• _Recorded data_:
- - - - - - -

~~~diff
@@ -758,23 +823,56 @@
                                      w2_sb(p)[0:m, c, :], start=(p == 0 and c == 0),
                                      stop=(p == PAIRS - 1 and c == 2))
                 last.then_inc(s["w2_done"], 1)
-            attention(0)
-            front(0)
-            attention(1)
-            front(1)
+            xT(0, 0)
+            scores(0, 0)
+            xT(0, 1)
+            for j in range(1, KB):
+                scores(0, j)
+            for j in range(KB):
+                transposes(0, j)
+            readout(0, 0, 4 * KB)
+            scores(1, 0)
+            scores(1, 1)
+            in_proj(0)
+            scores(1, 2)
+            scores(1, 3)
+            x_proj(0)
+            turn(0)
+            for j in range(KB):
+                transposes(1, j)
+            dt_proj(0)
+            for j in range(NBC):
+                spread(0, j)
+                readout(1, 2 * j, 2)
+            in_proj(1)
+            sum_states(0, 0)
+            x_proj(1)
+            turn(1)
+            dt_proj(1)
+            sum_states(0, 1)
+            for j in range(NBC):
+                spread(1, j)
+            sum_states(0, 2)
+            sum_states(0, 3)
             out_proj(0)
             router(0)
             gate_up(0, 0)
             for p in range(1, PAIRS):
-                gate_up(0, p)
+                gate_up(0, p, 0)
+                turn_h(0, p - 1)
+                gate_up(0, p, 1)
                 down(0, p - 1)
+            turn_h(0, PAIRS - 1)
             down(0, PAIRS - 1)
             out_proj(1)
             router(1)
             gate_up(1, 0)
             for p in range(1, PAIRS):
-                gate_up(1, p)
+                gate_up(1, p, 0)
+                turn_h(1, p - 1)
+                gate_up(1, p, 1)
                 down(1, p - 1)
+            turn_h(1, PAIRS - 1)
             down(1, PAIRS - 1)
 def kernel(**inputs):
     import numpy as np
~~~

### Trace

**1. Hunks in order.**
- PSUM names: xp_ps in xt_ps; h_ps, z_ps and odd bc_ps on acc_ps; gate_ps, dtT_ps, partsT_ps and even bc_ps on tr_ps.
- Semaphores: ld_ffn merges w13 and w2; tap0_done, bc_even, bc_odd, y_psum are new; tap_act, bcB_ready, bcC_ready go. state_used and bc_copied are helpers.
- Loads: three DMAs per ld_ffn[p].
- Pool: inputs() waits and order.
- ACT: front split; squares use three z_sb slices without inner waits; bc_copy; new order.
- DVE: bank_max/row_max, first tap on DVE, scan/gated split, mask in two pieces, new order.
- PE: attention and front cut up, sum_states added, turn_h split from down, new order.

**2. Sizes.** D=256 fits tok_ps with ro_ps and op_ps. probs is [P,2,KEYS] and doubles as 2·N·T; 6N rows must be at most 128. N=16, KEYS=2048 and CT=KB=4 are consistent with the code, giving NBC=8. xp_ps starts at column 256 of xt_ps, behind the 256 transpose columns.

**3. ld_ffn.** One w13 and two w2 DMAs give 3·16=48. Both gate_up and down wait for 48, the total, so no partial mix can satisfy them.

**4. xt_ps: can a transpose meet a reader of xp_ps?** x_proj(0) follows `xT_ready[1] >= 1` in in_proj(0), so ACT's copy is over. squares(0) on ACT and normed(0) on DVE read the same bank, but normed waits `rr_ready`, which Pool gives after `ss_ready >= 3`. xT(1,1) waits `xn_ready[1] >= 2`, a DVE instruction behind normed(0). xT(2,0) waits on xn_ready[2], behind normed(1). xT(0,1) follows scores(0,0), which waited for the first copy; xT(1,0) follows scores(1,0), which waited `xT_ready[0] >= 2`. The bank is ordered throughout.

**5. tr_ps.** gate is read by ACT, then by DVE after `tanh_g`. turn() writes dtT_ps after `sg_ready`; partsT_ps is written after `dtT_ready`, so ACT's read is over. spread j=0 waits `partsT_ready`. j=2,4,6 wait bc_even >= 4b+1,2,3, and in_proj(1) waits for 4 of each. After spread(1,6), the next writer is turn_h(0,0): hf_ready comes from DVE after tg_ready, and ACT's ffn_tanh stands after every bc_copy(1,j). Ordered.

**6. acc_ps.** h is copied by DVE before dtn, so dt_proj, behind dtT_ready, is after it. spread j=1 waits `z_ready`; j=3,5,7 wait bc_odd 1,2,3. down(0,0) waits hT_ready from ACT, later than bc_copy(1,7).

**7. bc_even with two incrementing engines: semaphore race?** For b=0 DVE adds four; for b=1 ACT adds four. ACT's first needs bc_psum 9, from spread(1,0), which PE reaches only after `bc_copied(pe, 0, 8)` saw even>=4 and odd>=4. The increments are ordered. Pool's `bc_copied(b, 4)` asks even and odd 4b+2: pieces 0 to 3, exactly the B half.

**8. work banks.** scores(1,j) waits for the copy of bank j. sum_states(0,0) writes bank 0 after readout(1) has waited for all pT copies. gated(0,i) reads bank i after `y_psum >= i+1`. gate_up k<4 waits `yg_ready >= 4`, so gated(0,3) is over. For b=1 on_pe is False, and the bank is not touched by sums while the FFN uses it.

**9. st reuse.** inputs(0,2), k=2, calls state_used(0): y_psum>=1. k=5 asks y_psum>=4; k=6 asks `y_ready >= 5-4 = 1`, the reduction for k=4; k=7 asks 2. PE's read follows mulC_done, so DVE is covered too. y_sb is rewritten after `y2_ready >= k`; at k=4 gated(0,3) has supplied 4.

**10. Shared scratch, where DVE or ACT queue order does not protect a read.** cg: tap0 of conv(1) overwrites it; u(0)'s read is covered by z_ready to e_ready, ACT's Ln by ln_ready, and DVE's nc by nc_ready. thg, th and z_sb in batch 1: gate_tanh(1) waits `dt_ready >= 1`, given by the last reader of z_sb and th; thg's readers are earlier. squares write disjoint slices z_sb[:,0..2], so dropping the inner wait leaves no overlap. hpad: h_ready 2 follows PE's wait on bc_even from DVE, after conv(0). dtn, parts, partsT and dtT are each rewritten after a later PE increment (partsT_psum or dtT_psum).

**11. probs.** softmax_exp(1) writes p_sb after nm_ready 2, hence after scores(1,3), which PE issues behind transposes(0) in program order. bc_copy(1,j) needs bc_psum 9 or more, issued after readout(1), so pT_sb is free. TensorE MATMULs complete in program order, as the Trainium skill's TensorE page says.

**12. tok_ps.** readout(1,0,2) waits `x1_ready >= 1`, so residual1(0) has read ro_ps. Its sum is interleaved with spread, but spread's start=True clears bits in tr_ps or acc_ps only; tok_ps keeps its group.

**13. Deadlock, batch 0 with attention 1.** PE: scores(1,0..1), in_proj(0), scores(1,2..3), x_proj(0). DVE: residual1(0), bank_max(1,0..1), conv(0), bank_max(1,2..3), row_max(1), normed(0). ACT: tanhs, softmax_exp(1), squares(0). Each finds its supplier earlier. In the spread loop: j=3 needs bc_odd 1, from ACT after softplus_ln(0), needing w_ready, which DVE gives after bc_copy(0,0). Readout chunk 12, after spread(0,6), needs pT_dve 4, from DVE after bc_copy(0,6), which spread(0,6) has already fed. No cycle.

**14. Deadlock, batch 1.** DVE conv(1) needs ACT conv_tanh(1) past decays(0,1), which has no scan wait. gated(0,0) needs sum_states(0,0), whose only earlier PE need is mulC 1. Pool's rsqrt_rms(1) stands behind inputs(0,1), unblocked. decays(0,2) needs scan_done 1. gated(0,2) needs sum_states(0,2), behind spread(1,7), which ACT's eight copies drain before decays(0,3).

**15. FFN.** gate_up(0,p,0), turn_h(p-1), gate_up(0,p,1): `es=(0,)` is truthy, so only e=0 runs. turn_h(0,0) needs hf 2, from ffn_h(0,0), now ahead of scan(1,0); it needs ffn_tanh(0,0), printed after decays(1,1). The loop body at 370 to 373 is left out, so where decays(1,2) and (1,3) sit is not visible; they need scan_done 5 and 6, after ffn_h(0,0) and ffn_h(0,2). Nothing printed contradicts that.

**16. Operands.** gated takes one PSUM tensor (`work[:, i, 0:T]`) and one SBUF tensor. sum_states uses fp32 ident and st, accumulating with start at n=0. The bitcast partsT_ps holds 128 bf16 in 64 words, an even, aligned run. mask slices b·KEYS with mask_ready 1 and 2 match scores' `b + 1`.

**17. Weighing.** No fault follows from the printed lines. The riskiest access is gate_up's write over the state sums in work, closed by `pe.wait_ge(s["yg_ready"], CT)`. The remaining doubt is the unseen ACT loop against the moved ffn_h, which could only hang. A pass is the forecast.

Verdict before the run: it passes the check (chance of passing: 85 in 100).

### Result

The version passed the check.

- - - - - - -

• _Assignment_: The answer must be every line of the data that holds the word "check".

• _Task result_:
Verdict before the run: it passes the check (chance of passing: 85 in 100).
The version passed the check.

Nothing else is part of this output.